Forty years of erratic insecticide resistance evolution in the mosquito Culex pipiens

Abstract

One view of adaptation is that it proceeds by the slow and steady accumulation of beneficial mutations with small effects. It is difficult to test this model, since in most cases the genetic basis of adaptation can only be studied a posteriori with traits that have evolved for a long period of time through an unknown sequence of steps. In this paper, we show how ace-1, a gene involved in resistance to organophosphorous insecticide in the mosquito Culex pipiens, has evolved during 40 years of an insecticide control program. Initially, a major resistance allele with strong deleterious side effects spread through the population. Later, a duplication combining a susceptible and a resistance ace-1 allele began to spread but did not replace the original resistance allele, as it is sublethal when homozygous. Last, a second duplication, (also sublethal when homozygous) began to spread because heterozygotes for the two duplications do not exhibit deleterious pleiotropic effects. Double overdominance now maintains these four alleles across treated and nontreated areas.

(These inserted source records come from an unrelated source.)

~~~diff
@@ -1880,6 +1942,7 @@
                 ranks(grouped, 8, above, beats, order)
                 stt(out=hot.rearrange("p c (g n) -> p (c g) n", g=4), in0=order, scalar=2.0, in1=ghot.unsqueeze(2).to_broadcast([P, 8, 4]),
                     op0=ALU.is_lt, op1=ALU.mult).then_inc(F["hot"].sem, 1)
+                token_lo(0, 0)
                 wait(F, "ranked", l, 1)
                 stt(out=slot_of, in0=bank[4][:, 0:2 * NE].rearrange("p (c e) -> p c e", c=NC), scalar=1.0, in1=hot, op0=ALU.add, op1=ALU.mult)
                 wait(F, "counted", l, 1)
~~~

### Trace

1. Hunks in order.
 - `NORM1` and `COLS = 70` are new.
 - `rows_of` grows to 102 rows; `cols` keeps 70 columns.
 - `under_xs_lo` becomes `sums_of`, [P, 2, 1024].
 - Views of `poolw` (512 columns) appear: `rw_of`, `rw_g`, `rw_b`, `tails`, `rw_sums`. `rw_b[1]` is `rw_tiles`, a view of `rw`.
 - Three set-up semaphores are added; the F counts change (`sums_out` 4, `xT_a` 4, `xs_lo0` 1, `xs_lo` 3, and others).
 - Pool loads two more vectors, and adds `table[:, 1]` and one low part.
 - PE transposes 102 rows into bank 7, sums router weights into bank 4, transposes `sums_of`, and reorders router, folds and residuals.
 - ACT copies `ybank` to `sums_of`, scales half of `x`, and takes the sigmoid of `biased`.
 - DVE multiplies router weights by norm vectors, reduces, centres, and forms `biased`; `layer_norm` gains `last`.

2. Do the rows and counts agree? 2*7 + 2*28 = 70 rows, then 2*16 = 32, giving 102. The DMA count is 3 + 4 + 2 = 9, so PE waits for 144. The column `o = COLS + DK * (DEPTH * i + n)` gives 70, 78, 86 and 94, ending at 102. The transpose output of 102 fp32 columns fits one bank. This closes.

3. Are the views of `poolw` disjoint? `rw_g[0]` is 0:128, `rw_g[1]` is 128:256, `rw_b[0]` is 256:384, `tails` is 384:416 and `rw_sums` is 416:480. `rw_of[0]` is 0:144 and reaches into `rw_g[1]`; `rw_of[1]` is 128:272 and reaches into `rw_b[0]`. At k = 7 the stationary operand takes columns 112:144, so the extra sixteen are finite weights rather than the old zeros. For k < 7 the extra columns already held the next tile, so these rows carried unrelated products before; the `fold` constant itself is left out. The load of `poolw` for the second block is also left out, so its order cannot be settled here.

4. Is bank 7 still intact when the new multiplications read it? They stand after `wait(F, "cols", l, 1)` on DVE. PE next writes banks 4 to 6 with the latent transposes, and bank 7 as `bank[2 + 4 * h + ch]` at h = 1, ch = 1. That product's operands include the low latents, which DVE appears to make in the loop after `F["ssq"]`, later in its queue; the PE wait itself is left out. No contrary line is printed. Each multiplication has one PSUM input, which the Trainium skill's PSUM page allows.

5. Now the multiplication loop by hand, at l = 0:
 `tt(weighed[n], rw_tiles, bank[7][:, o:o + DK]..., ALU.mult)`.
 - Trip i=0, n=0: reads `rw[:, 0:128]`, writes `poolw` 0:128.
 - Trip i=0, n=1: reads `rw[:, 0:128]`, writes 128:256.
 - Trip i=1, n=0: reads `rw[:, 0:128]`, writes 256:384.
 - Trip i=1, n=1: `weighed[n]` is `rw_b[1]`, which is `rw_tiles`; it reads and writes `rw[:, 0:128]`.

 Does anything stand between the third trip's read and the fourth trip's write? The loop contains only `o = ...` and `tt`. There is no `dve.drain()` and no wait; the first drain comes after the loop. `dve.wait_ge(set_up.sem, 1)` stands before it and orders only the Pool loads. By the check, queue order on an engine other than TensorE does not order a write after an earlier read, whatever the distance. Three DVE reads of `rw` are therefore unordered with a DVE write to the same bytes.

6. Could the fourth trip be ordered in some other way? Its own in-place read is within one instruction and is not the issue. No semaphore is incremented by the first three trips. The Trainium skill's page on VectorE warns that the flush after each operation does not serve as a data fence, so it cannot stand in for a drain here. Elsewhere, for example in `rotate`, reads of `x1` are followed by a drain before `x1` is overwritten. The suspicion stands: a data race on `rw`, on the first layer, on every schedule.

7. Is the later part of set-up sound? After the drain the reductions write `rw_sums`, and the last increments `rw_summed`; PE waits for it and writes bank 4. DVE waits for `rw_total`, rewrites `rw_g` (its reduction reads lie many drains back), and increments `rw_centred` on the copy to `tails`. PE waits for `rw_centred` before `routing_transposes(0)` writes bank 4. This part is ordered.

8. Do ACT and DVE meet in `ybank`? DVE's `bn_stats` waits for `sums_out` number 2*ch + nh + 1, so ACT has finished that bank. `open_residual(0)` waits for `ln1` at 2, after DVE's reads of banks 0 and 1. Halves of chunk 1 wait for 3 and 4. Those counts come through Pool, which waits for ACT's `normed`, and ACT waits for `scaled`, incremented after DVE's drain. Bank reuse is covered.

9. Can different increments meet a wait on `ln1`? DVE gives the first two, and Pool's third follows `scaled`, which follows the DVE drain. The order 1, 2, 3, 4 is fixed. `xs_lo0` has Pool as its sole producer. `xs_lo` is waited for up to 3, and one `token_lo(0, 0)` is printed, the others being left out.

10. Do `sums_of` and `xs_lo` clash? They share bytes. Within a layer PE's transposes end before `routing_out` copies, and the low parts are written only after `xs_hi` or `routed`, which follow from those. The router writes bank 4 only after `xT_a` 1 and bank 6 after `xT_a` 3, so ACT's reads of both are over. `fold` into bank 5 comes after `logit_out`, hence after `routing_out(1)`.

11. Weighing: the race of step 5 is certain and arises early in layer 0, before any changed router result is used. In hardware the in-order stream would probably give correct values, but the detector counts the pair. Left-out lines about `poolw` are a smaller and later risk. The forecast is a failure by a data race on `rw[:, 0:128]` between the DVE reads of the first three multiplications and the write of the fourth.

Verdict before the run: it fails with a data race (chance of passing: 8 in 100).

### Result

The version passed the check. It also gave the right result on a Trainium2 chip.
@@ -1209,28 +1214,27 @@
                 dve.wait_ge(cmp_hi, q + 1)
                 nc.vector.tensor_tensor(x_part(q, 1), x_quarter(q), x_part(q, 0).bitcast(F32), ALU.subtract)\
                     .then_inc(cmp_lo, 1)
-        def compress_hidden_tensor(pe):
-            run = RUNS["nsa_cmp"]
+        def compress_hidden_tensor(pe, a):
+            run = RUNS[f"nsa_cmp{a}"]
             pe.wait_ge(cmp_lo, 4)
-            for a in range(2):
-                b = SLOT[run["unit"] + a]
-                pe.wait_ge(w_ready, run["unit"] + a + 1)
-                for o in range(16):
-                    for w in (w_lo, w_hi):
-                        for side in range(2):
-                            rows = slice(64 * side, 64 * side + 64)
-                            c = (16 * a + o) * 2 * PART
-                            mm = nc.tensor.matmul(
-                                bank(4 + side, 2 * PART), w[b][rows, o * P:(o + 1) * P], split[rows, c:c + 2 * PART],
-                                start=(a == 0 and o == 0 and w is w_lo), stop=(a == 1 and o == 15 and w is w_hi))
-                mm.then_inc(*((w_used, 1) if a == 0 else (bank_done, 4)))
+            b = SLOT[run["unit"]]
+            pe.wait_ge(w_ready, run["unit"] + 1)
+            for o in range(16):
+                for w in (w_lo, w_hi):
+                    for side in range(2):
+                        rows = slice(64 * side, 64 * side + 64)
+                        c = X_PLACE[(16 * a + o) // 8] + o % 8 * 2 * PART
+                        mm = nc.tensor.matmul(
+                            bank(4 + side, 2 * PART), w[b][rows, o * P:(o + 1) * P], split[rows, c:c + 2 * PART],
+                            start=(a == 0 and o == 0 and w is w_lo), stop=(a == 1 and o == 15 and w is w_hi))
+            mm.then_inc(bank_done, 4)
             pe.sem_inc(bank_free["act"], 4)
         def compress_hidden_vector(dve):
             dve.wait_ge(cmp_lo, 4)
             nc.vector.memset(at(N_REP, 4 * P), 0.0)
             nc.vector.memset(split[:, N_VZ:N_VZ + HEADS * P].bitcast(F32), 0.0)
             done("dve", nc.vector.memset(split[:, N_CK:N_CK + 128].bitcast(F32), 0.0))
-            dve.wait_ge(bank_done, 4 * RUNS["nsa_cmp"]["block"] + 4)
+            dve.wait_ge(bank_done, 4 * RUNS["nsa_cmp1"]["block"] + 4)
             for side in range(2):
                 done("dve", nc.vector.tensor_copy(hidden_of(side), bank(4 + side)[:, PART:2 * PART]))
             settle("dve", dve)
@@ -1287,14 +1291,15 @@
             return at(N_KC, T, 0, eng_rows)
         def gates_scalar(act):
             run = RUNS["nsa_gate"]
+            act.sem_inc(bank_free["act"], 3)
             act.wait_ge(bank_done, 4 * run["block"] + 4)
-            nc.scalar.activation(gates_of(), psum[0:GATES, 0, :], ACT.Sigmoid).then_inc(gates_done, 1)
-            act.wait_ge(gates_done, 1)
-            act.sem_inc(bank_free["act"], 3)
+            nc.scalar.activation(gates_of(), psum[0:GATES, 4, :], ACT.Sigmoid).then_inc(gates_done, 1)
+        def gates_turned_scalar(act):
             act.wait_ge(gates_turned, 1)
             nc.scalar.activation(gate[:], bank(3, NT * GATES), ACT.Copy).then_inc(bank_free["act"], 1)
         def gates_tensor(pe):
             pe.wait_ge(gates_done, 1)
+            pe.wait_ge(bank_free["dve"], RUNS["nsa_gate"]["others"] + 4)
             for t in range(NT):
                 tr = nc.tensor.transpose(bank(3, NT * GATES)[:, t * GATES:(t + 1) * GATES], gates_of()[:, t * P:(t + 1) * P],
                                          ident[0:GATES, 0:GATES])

Thus, ace-1 evolution does not proceed via the steady accumulation of beneficial mutations. Instead, resistance evolution has been an erratic combination of mutation, positive selection, and the rearrangement of existing variation leading to complex genetic architecture.

Figure 1. Time Variation of the Different Alleles' Maximum Frequency

The evolution of the maximum frequency (coastal frequency) for each ace-1 resistance allele estimated from the descriptive model is presented. The blue triangles and red squares represent, respectively, the maximum frequency of R and D (= D₂ + D₃) estimated for each cline independently (blue and red bars represent the confidence intervals, respectively), the blue and red lines representing the frequency estimated from the complete dataset conjointly (see text). Note that no tools are currently available to distinguish D₂ and D₃ in the field, only their total frequency being thus estimated (see Materials and Methods).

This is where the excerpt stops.